→ **Your goal**: From the records below, copy out exactly the lines from the one containing "moved, memset of" to the one containing "5. Bank period", both included. Add nothing else.
Segment Open
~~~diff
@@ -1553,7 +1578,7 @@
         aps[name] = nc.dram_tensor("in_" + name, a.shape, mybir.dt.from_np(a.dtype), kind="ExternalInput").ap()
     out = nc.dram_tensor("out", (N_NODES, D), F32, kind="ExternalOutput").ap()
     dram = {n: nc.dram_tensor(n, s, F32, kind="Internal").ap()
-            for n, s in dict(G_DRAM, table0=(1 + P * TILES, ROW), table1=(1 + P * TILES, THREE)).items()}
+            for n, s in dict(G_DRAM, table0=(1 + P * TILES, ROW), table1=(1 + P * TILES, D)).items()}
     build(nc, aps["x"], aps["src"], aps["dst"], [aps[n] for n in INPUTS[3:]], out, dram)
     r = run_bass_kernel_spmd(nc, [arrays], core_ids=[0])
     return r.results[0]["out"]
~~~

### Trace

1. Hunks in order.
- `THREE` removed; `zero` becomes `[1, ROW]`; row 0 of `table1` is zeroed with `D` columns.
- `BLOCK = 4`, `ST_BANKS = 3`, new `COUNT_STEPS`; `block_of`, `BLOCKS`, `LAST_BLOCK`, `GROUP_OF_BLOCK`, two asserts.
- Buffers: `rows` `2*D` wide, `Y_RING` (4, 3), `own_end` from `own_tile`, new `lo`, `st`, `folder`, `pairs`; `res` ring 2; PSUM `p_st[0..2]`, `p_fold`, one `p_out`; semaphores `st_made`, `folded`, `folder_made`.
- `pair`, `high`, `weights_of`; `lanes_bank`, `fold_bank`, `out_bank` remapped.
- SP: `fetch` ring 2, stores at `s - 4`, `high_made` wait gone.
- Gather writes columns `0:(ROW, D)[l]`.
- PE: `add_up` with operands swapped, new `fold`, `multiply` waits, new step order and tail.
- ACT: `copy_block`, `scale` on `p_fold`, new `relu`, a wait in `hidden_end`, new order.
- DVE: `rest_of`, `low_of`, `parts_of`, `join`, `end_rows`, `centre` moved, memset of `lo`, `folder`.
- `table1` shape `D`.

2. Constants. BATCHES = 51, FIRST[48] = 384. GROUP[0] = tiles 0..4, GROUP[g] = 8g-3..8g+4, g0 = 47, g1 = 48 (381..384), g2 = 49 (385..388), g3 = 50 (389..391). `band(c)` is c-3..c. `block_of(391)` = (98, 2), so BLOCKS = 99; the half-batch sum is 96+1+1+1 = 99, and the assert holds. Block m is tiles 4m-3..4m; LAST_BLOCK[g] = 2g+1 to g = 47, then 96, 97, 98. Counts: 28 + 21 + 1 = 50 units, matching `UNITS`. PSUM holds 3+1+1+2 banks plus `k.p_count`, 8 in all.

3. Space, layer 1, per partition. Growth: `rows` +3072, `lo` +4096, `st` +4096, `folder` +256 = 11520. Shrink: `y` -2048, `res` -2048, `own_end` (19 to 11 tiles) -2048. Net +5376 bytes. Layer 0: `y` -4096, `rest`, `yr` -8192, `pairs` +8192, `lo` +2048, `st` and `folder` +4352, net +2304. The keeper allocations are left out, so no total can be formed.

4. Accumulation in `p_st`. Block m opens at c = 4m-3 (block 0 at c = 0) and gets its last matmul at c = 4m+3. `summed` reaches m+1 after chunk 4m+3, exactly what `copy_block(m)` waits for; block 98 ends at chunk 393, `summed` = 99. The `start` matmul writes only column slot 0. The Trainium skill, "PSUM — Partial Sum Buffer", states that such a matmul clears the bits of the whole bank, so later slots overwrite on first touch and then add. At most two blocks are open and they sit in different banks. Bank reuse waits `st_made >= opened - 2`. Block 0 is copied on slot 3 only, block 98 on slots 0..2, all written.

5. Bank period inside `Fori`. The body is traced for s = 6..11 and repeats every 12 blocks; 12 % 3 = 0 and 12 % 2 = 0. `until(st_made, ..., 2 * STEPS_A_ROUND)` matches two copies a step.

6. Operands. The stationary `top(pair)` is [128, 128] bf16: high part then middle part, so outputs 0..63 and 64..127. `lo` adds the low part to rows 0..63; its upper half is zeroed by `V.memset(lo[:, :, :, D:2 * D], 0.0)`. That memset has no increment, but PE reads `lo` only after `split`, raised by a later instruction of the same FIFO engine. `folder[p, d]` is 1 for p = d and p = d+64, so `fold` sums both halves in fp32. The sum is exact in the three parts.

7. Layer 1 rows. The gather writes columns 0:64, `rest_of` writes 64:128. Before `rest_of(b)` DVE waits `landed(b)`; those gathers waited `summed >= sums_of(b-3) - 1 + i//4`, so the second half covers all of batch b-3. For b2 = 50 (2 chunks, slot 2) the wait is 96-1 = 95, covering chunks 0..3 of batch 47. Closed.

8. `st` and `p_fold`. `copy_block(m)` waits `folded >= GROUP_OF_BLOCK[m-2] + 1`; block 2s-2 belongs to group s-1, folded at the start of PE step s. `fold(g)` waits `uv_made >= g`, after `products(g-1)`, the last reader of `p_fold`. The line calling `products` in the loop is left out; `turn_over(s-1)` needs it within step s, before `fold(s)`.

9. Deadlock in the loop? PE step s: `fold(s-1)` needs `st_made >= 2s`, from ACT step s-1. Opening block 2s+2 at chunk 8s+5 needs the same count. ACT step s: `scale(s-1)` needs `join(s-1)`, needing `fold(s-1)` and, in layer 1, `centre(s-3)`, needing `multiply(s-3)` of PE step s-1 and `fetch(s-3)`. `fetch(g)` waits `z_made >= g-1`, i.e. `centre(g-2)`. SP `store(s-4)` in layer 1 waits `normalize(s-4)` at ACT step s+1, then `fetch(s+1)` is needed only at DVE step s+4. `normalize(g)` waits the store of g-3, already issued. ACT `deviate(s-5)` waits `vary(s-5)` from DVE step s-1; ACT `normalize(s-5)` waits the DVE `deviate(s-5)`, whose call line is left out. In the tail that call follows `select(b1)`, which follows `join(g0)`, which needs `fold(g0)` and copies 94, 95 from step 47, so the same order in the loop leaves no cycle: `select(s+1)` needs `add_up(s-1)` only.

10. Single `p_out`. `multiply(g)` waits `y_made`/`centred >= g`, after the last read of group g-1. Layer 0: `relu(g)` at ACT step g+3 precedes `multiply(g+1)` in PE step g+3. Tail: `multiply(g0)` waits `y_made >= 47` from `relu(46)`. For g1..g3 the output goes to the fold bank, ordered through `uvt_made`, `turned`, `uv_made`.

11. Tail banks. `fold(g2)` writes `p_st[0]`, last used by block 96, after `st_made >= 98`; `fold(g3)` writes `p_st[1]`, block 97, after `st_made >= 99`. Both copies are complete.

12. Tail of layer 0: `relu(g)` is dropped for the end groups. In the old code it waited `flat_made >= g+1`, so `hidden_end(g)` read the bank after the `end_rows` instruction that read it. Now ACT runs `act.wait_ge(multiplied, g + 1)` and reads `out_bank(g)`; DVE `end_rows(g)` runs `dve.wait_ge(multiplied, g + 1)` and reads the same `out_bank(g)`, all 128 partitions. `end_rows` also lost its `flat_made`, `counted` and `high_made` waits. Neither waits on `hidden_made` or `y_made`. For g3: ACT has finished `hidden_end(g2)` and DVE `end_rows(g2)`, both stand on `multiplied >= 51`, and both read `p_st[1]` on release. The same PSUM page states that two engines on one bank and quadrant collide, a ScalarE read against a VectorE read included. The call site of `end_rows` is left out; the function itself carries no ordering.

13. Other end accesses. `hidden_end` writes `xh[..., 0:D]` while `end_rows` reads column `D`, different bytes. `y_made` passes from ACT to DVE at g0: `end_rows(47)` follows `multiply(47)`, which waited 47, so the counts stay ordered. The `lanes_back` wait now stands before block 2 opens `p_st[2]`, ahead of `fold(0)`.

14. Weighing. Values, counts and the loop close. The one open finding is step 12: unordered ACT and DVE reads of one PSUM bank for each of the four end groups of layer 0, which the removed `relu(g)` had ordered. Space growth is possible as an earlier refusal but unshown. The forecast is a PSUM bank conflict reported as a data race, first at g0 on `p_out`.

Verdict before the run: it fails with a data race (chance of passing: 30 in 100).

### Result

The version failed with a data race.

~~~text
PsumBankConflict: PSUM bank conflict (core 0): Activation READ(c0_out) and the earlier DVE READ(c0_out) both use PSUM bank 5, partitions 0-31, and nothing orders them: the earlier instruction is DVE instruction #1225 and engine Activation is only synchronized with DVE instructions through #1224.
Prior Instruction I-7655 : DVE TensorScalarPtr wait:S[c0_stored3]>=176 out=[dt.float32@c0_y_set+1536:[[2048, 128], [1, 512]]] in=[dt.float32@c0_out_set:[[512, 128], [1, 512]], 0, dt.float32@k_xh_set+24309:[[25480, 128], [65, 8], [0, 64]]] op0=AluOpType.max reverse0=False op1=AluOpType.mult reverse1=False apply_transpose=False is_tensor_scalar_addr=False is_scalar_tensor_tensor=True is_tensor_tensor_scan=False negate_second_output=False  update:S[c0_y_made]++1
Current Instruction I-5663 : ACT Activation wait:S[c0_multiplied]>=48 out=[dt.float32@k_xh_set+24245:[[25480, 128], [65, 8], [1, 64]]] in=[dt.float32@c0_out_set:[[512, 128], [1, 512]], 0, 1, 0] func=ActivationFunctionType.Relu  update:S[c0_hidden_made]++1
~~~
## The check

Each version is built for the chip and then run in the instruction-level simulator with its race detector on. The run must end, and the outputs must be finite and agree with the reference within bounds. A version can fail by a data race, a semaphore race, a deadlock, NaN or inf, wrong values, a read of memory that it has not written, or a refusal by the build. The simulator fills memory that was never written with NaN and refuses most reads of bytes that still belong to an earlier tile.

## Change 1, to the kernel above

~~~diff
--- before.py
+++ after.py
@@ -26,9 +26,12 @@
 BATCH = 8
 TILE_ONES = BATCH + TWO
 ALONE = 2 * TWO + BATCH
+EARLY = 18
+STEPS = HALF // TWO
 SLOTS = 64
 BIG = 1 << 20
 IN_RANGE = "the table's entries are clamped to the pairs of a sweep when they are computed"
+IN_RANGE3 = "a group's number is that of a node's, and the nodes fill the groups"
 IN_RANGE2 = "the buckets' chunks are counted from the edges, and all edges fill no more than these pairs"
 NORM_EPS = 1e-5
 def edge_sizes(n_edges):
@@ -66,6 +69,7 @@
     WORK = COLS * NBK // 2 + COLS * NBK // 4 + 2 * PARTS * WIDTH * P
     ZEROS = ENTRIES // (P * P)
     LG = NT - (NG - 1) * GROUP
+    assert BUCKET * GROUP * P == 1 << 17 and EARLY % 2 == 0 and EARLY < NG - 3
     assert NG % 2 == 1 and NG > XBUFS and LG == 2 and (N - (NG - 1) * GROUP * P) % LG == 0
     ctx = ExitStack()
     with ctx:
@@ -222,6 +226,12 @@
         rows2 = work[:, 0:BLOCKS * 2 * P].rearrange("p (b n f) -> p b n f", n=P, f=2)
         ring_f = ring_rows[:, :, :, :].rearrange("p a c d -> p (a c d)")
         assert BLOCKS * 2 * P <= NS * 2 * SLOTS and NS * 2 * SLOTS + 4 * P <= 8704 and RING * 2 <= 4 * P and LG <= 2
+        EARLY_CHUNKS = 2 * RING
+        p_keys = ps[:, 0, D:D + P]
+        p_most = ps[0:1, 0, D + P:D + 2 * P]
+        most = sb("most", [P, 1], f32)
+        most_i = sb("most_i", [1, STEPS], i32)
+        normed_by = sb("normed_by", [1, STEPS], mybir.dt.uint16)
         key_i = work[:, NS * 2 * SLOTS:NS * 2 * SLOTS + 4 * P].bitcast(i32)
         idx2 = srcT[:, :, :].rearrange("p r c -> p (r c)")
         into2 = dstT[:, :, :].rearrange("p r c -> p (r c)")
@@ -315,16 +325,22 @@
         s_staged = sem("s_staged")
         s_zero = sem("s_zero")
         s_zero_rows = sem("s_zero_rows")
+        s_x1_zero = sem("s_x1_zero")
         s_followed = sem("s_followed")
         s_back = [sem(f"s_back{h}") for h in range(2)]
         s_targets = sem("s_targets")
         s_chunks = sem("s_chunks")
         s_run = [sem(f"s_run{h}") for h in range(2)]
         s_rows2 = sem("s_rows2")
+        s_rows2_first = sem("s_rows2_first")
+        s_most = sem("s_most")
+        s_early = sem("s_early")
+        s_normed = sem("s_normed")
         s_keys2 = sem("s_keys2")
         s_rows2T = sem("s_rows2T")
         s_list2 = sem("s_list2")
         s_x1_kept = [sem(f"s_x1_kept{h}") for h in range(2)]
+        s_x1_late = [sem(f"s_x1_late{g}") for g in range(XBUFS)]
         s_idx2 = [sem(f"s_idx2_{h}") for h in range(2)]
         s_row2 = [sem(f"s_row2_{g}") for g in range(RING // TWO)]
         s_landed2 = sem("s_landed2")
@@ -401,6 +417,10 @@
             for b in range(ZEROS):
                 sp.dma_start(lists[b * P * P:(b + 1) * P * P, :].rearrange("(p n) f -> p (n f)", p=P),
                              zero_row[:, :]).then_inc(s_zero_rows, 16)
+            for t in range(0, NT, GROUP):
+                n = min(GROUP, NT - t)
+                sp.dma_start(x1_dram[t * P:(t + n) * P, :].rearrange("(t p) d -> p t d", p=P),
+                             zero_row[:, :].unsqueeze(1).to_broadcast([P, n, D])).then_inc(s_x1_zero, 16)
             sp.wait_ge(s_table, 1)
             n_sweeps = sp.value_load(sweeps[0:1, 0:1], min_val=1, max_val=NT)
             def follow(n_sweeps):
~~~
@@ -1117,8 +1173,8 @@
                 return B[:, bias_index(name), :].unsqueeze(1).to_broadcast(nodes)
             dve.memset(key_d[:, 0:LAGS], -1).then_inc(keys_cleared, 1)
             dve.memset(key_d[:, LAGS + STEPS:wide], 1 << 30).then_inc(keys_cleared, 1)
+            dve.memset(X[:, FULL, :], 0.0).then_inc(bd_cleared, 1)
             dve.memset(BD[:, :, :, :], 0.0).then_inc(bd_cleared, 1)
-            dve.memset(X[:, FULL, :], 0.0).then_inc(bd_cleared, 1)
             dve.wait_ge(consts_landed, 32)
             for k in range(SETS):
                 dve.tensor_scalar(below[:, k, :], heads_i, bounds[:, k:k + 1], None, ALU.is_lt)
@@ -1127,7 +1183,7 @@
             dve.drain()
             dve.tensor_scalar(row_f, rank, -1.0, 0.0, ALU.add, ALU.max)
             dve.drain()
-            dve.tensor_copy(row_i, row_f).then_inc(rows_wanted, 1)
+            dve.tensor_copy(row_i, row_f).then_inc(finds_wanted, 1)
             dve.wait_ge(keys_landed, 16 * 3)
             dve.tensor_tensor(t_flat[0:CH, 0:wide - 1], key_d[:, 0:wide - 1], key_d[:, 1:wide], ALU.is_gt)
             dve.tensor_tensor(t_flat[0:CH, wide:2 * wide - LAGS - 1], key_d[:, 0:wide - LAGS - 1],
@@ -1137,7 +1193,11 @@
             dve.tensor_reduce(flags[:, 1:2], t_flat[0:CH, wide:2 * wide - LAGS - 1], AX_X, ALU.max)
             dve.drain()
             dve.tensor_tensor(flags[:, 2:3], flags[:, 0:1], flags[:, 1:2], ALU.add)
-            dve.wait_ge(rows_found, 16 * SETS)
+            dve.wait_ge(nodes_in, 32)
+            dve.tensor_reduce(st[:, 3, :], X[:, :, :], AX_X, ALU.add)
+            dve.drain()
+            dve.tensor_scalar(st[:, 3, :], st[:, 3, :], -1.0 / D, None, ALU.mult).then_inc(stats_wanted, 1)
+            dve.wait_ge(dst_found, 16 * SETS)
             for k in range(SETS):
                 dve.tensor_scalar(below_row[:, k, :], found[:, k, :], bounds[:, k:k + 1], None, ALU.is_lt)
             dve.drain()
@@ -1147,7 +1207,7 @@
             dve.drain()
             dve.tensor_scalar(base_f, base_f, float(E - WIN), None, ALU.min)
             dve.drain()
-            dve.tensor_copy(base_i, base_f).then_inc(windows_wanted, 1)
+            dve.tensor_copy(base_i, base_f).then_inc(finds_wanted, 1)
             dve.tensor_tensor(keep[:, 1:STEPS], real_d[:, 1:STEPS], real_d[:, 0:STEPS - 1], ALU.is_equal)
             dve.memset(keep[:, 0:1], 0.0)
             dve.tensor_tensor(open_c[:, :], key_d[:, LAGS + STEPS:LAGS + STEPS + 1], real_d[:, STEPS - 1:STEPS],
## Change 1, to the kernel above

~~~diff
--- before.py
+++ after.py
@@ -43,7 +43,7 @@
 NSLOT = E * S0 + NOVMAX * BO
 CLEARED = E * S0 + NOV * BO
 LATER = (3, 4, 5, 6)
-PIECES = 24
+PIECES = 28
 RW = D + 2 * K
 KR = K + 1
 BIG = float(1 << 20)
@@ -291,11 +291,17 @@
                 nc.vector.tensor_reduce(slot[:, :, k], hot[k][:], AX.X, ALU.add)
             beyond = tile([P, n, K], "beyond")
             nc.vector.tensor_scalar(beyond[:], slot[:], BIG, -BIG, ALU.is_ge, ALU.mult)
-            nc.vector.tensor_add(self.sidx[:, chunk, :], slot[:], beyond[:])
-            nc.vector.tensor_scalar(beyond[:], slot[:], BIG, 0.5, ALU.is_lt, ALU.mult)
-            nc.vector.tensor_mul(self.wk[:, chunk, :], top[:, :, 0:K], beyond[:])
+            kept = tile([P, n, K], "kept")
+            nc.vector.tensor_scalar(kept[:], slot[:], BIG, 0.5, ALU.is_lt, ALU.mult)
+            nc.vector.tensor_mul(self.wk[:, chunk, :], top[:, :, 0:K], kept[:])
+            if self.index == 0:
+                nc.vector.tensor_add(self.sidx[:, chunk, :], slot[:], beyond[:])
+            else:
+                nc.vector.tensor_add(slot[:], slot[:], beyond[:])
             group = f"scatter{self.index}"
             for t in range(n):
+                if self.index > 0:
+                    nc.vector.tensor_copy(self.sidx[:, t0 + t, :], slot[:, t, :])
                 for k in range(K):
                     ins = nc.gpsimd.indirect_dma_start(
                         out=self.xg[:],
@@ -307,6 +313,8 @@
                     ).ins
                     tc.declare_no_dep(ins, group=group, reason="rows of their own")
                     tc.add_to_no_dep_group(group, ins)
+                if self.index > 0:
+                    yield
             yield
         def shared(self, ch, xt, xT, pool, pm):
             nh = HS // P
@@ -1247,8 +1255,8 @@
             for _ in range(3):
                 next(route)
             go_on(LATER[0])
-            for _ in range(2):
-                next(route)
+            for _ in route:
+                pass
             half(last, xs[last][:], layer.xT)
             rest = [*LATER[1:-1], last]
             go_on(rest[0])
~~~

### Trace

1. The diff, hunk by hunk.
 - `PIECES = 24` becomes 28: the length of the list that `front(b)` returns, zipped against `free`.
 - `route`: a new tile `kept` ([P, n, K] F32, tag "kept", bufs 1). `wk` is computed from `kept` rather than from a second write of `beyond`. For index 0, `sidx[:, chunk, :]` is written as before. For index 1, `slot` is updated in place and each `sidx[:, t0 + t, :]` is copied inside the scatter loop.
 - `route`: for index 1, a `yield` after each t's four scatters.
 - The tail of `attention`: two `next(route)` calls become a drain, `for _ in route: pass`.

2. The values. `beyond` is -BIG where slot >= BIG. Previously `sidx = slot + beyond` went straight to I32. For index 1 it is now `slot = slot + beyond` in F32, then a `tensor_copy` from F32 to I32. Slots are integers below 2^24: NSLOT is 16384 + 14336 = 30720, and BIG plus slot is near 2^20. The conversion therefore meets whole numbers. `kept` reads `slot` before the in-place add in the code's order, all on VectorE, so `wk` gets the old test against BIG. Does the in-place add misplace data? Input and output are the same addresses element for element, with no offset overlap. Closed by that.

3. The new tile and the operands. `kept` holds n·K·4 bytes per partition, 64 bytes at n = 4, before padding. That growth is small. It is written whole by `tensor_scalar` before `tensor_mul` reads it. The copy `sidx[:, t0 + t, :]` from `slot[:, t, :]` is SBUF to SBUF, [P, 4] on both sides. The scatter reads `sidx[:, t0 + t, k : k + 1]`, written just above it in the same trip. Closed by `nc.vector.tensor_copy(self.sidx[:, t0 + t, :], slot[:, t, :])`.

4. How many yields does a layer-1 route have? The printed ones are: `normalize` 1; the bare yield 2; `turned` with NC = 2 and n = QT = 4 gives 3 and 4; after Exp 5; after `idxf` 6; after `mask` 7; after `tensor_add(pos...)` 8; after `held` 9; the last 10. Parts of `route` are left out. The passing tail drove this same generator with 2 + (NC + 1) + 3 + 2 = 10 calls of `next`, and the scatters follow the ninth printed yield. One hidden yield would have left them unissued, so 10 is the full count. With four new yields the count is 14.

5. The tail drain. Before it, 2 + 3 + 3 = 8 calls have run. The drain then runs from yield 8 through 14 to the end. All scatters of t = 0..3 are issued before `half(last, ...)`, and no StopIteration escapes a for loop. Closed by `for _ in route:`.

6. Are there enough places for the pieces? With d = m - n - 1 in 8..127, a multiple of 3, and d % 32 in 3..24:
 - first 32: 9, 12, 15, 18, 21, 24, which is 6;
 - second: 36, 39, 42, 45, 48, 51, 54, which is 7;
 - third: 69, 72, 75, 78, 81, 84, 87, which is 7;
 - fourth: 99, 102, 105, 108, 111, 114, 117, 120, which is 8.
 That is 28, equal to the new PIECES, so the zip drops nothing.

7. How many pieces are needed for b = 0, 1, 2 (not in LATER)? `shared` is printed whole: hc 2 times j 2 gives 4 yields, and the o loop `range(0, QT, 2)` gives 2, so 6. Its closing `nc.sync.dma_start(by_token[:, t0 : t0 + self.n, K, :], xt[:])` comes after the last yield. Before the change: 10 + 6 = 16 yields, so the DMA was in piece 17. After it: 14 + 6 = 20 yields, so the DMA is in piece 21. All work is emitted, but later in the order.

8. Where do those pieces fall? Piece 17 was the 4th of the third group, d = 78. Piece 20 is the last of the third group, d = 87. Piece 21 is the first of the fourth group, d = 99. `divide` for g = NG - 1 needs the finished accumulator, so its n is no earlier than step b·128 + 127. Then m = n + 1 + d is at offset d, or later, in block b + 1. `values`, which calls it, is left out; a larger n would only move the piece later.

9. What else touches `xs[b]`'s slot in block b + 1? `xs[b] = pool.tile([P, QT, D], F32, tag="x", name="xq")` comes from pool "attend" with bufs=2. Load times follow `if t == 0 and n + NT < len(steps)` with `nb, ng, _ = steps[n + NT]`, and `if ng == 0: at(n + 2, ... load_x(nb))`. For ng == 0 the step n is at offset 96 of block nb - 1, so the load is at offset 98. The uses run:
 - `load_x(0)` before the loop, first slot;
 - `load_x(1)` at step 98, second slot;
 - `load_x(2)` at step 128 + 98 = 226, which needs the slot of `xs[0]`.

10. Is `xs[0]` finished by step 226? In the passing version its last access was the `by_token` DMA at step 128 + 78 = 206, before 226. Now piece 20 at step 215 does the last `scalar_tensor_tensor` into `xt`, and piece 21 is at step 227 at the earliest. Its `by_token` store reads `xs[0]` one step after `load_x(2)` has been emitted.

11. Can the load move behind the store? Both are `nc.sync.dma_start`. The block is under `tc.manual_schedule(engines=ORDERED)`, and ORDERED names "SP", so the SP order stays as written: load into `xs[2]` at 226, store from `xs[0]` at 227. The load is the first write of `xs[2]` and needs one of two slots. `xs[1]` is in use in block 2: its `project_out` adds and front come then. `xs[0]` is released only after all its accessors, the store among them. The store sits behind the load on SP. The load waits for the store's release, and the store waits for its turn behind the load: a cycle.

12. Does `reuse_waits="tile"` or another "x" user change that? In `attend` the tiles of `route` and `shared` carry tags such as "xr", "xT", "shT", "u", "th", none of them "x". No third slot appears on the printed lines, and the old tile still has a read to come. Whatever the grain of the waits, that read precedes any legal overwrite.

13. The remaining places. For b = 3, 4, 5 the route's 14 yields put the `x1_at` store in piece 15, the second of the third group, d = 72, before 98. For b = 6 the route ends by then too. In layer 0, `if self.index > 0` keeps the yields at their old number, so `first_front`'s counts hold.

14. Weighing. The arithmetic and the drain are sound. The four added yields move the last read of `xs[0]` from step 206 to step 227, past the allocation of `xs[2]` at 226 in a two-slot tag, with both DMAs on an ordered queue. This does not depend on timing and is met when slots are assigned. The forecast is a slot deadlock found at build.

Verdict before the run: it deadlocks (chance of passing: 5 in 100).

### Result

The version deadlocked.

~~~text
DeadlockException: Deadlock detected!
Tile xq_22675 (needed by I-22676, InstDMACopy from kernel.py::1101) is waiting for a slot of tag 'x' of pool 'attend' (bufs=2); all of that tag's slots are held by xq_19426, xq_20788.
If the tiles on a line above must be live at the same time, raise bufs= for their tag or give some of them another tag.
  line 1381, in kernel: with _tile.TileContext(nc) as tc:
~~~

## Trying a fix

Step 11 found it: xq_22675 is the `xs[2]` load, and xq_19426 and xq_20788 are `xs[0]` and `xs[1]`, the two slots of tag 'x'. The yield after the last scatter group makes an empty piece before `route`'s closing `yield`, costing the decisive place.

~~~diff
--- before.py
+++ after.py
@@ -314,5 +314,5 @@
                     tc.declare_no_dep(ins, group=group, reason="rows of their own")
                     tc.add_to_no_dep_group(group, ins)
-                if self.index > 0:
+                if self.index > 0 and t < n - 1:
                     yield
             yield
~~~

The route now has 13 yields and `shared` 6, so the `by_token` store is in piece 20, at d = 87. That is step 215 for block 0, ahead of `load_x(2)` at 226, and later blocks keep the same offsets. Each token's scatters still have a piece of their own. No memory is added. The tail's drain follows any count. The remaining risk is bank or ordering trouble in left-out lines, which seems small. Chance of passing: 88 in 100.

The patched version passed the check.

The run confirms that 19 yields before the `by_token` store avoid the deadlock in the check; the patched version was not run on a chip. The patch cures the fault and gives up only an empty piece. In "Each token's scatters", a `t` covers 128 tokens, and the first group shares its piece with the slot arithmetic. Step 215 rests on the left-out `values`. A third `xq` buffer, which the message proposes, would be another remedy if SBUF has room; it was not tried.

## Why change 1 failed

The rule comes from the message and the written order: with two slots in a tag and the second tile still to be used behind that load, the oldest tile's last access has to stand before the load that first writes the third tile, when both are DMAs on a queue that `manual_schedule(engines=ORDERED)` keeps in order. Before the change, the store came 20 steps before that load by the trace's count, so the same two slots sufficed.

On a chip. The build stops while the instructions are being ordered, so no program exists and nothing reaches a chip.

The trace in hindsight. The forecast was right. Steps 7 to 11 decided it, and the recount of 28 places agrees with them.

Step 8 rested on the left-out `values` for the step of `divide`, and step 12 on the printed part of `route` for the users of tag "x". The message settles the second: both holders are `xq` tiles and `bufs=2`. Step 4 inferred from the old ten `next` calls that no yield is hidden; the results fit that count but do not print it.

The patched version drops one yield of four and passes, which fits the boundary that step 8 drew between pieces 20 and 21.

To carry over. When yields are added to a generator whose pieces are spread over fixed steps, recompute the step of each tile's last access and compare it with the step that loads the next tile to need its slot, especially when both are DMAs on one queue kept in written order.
Segment Closed
→ **Answer to the exercise**:
- DVE: `rest_of`, `low_of`, `parts_of`, `join`, `end_rows`, `centre` moved, memset of `lo`, `folder`.
- `table1` shape `D`.

2. Constants. BATCHES = 51, FIRST[48] = 384. GROUP[0] = tiles 0..4, GROUP[g] = 8g-3..8g+4, g0 = 47, g1 = 48 (381..384), g2 = 49 (385..388), g3 = 50 (389..391). `band(c)` is c-3..c. `block_of(391)` = (98, 2), so BLOCKS = 99; the half-batch sum is 96+1+1+1 = 99, and the assert holds. Block m is tiles 4m-3..4m; LAST_BLOCK[g] = 2g+1 to g = 47, then 96, 97, 98. Counts: 28 + 21 + 1 = 50 units, matching `UNITS`. PSUM holds 3+1+1+2 banks plus `k.p_count`, 8 in all.

3. Space, layer 1, per partition. Growth: `rows` +3072, `lo` +4096, `st` +4096, `folder` +256 = 11520. Shrink: `y` -2048, `res` -2048, `own_end` (19 to 11 tiles) -2048. Net +5376 bytes. Layer 0: `y` -4096, `rest`, `yr` -8192, `pairs` +8192, `lo` +2048, `st` and `folder` +4352, net +2304. The keeper allocations are left out, so no total can be formed.

4. Accumulation in `p_st`. Block m opens at c = 4m-3 (block 0 at c = 0) and gets its last matmul at c = 4m+3. `summed` reaches m+1 after chunk 4m+3, exactly what `copy_block(m)` waits for; block 98 ends at chunk 393, `summed` = 99. The `start` matmul writes only column slot 0. The Trainium skill, "PSUM — Partial Sum Buffer", states that such a matmul clears the bits of the whole bank, so later slots overwrite on first touch and then add. At most two blocks are open and they sit in different banks. Bank reuse waits `st_made >= opened - 2`. Block 0 is copied on slot 3 only, block 98 on slots 0..2, all written.

5. Bank period inside `Fori`. The body is traced for s = 6..11 and repeats every 12 blocks; 12 % 3 = 0 and 12 % 2 = 0. `until(st_made, ..., 2 * STEPS_A_ROUND)` matches two copies a step.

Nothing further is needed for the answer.